- Poster of Ya Rab
- Directed by: Hasnain Hyderabadwala
- Written by: Ikram Akhtar
- Screenplay by: Virendra Singh Patyal
- Story by: Ikram Akhtar
- Produced by: Mohsin Ali Khan Meesam Ali Khan Hoori Ali Khan
- Starring: Ajaz Khan Arjumman Mughal Vikram Singh Manzar Sehbai Akhilendra Mishra Imran Hasnee
- Edited by: Sanjay Ingle
- Music by: Amjad - Nadeem
- Production company: True Films
- Distributed by: Vishesh Films
- Release date: 7 February 2014 (India);
- Running time: 120 minutes
- Country: India
- Language: Hindi
- Budget: ₹ 2.50 crore

= Ya Rab =

Ya Rab is a 2014 Indian Hindi-language film directed by Hasnain Hyderabadwala, and starring Ajaz Khan, Arjumman Mughal, Raju Kher, Vikram Singh and Imran Hasnee. The film shows the battle between two ideologies. One group represents the Islamic principles of compassion and respect for human life, while the other incites youth to avenge alleged atrocities against Muslims.

Filmmaker Mahesh Bhatt promoted Ya Rab. It was released on 7 February 2014 through his company, Vishesh Films.

==Plot==
Ikram (Raju Kher) is a practicing Muslim living happily with his family in Lucknow. His brother, Maulana Jilani (Akhilendra Mishra), is a much respected Muslim face. Having a huge following, the maulana gets his followers out of trouble with the authorities, thus adding to his power. But the maulana’s intentions are not what they seem to be. He has a sinister side to him, that of inciting mobs and spreading terrorism. He specialises in choosing boys for suicide bombing missions and brainwashes them in various ways, including showing them films of atrocities against Muslims.

On the tail of the maulana is the ATS cop, Rann Vijay Singh (Ajaz Khan), who has information that something is slated to happen in Lucknow on a certain date. Khan's love life has been shattered after his Muslim fiancée learnt that her brother is also a terrorist. She decides to atone for him by not marrying. Gradually, Ran Vijay has zeroed in on the maulana and worked out that a suicide bomber will destroy a crowded mall in the city. He makes it to the mall, only to see the bomb going off.

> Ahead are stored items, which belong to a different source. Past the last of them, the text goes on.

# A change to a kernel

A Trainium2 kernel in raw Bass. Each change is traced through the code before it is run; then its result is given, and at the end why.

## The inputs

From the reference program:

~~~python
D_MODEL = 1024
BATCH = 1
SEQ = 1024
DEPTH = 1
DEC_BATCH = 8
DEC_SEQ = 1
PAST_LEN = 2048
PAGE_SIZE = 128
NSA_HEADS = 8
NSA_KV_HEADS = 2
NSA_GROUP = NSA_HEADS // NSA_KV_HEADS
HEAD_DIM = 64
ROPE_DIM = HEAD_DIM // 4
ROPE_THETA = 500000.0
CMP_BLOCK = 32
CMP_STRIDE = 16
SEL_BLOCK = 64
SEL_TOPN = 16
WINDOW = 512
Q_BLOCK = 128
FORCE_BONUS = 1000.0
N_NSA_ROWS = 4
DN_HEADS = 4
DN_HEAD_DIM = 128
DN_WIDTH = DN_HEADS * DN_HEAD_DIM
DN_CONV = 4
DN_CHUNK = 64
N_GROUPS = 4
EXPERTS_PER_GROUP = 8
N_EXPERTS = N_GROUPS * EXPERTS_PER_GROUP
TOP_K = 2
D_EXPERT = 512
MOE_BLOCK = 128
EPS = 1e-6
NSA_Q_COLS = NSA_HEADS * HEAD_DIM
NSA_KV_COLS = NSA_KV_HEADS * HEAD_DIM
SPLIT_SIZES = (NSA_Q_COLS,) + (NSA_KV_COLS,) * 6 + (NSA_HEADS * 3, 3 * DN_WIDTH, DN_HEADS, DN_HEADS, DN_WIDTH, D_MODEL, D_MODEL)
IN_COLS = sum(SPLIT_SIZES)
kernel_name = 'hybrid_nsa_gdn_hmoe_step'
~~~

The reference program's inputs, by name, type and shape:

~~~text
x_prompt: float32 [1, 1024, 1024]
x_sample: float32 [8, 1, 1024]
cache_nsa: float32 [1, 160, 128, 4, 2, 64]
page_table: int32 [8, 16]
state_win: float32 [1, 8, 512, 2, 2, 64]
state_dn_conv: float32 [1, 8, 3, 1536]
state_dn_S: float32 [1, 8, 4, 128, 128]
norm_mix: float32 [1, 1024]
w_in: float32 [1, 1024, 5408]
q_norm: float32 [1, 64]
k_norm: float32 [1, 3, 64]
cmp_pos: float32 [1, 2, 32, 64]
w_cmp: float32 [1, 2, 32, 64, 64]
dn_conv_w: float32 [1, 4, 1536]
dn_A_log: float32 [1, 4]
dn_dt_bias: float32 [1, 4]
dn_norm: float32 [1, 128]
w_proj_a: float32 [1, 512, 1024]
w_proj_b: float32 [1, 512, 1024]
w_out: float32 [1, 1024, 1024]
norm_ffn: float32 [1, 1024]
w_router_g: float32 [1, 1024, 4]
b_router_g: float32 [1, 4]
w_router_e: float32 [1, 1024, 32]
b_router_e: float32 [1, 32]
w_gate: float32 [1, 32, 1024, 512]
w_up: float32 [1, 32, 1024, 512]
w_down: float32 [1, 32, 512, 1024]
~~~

The bomb blast will haunt the maulana, as one of the victims is his brother’s pregnant daughter-in-law, Amreen (Arjumman Mughal). Ran Vijay’a hopes rested on her since she was seen talking to the bomber before it went off, which meant she knew him. She is the only witness to the bombing, but she is brain-dead. While the surgeon Dr.Mazhar (Manzar Sehbai) wants to keep her alive till the doctors can bring the child out of her, the maulana makes all the efforts to kill her, including threatening Dr.Mazhar with mob violence and the destruction of his hospital.

==Cast==
- Ajaz Khan .. Ran Vijay Singh
- Arjumman Mughal .. Amreen
- Vikram Singh .. Imran Khan
- Raju Kher	 .. Ikram
- Akhilendra Mishra	 .. Maulana Jilani
- Manzar Sehbai .. Dr. Mazhar
- Indrapal Ahuja	 .. Afzal
- Neha Baam	 .. Ikram's mother
- Vikram Dahiya	 .. Aslam Goonga
- Rakesh Deewana	 .. Nanhey Nawab
- Rajesh Gupta	 .. A.T.S Officer
- Imran Hasnee	 .. Javed
- Abizer Hyderabadwala	 .. Hamja
- Jasbir Jassi	 .. Jasbir A.T.S Officer

==Release==
Jamiat Ulama-e-Maharashtra filed a PIL before Bombay High Court against the release of the movie. Later, the Bombay High Court permitted release of Ya Rab of 7 February 2014 without controversial scenes and dialogues.

The film was released on 7 February 2014.